En el último mes de embarazo, en agosto de 2017, empecé a sentirme muy incómoda y dolorida. No sabía de qué manera distraerme para que el tiempo pasara más rápido, hasta que descubrí la radio. Oh, qué invento maravilloso. Que yo haya llegado tan tarde a él es normal, es el lema de mi vida: siempre llego tarde a todo.

Me apetecía reírme, escuchar cosas agradables, olvidarme de que empezaba a tener órbita propia.

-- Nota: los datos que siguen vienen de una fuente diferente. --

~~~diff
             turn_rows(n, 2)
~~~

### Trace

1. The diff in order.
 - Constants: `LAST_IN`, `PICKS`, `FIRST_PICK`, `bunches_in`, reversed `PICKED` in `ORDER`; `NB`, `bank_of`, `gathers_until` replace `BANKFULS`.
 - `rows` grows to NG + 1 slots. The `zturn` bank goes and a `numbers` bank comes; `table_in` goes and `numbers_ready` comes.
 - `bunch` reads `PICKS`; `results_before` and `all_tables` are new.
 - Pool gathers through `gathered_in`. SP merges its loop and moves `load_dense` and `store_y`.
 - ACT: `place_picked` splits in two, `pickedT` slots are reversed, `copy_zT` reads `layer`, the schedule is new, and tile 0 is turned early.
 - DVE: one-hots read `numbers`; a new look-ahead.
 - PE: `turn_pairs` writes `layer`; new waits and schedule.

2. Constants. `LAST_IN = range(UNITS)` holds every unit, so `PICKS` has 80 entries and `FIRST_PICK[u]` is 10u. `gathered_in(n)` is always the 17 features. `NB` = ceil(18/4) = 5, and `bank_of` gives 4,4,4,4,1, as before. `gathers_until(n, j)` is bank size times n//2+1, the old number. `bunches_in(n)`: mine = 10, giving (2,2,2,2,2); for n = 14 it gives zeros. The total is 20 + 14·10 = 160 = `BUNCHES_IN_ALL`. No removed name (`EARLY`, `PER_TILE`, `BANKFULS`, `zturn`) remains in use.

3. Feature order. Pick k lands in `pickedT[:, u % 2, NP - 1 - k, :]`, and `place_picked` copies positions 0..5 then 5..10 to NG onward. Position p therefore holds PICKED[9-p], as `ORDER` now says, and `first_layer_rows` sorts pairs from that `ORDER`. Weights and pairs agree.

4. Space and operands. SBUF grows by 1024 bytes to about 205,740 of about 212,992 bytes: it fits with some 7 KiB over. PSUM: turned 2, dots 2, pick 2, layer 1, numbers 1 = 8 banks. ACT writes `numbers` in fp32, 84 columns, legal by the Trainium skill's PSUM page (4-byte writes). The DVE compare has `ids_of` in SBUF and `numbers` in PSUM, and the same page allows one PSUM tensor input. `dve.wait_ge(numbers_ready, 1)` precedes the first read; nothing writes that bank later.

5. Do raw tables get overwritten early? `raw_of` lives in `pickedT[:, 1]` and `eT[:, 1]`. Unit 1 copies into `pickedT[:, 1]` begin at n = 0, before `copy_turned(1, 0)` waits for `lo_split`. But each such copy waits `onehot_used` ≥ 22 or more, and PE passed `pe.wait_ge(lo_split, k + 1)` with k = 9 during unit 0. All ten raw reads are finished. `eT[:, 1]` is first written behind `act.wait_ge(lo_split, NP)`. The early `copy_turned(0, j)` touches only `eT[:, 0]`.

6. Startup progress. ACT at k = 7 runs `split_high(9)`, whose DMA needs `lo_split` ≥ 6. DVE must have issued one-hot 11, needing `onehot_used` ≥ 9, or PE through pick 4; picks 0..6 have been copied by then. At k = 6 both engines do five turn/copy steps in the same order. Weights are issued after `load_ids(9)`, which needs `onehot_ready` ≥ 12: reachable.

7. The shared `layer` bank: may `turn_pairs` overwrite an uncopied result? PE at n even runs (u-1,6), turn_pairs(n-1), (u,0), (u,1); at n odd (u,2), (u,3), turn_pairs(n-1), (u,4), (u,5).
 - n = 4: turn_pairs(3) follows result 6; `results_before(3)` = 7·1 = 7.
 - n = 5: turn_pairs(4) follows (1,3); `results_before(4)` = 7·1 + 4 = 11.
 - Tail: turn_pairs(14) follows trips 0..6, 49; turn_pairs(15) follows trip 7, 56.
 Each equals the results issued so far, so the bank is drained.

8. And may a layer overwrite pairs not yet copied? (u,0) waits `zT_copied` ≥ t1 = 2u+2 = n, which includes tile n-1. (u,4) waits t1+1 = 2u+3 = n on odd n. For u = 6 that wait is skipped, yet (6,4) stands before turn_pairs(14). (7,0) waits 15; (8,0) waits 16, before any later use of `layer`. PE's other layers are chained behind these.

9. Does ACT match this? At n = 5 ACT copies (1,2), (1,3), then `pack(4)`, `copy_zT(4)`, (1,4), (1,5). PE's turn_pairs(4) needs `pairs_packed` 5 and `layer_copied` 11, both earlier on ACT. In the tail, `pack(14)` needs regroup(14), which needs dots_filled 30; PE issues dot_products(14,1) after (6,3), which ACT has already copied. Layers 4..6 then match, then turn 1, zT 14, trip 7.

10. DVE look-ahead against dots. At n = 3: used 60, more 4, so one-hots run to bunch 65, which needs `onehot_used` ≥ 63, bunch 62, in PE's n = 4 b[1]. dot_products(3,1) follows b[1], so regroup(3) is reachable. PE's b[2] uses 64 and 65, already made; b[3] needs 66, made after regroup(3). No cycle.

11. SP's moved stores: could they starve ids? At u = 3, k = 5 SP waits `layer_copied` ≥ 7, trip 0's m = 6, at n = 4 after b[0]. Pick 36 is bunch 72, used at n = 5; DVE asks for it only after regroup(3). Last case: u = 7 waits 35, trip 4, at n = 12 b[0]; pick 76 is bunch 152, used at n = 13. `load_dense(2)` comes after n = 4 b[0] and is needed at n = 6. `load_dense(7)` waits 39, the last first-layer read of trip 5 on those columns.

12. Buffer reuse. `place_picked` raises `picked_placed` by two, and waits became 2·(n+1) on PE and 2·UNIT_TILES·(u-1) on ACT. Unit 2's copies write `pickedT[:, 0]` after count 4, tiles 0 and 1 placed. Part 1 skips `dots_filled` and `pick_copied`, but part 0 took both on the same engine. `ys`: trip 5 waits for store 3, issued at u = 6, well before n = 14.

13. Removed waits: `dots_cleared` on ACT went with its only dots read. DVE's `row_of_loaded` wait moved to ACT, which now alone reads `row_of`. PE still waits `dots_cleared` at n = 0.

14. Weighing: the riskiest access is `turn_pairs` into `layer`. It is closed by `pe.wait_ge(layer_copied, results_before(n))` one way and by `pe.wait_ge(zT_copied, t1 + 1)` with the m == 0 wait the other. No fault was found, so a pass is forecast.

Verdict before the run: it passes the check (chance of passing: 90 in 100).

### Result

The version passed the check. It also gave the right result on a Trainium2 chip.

Y así descubrí a Sergi Pàmies. De escuchar sus últimas colaboraciones en Rac1 hasta la fecha a ponerme todos los podcasts de su sección del Versió desde 2012 fue solo un paso, y de ahí pasé a comprar sus libros —en catalán— y leerlos y, efectivamente, olvidarme del desplazamiento de mi centro de gravedad.

Fueron tantas las horas de Pàmies que tuve en los meses de agosto y septiembre de 2017, que mis primeras contracciones llegaron a las dos de la mañana, mientras escuchaba su comentario sobre No respires (y la cosa se alargó tanto, que me dio tiempo a verla antes de nacer la niña). Fueron tantas, tantas las horas, que al principio, cuando sonaba Pàmies en casa, la niña lo buscaba. Igual es que llegó a escuchar su voz más tiempo que la mía propia, quién sabe.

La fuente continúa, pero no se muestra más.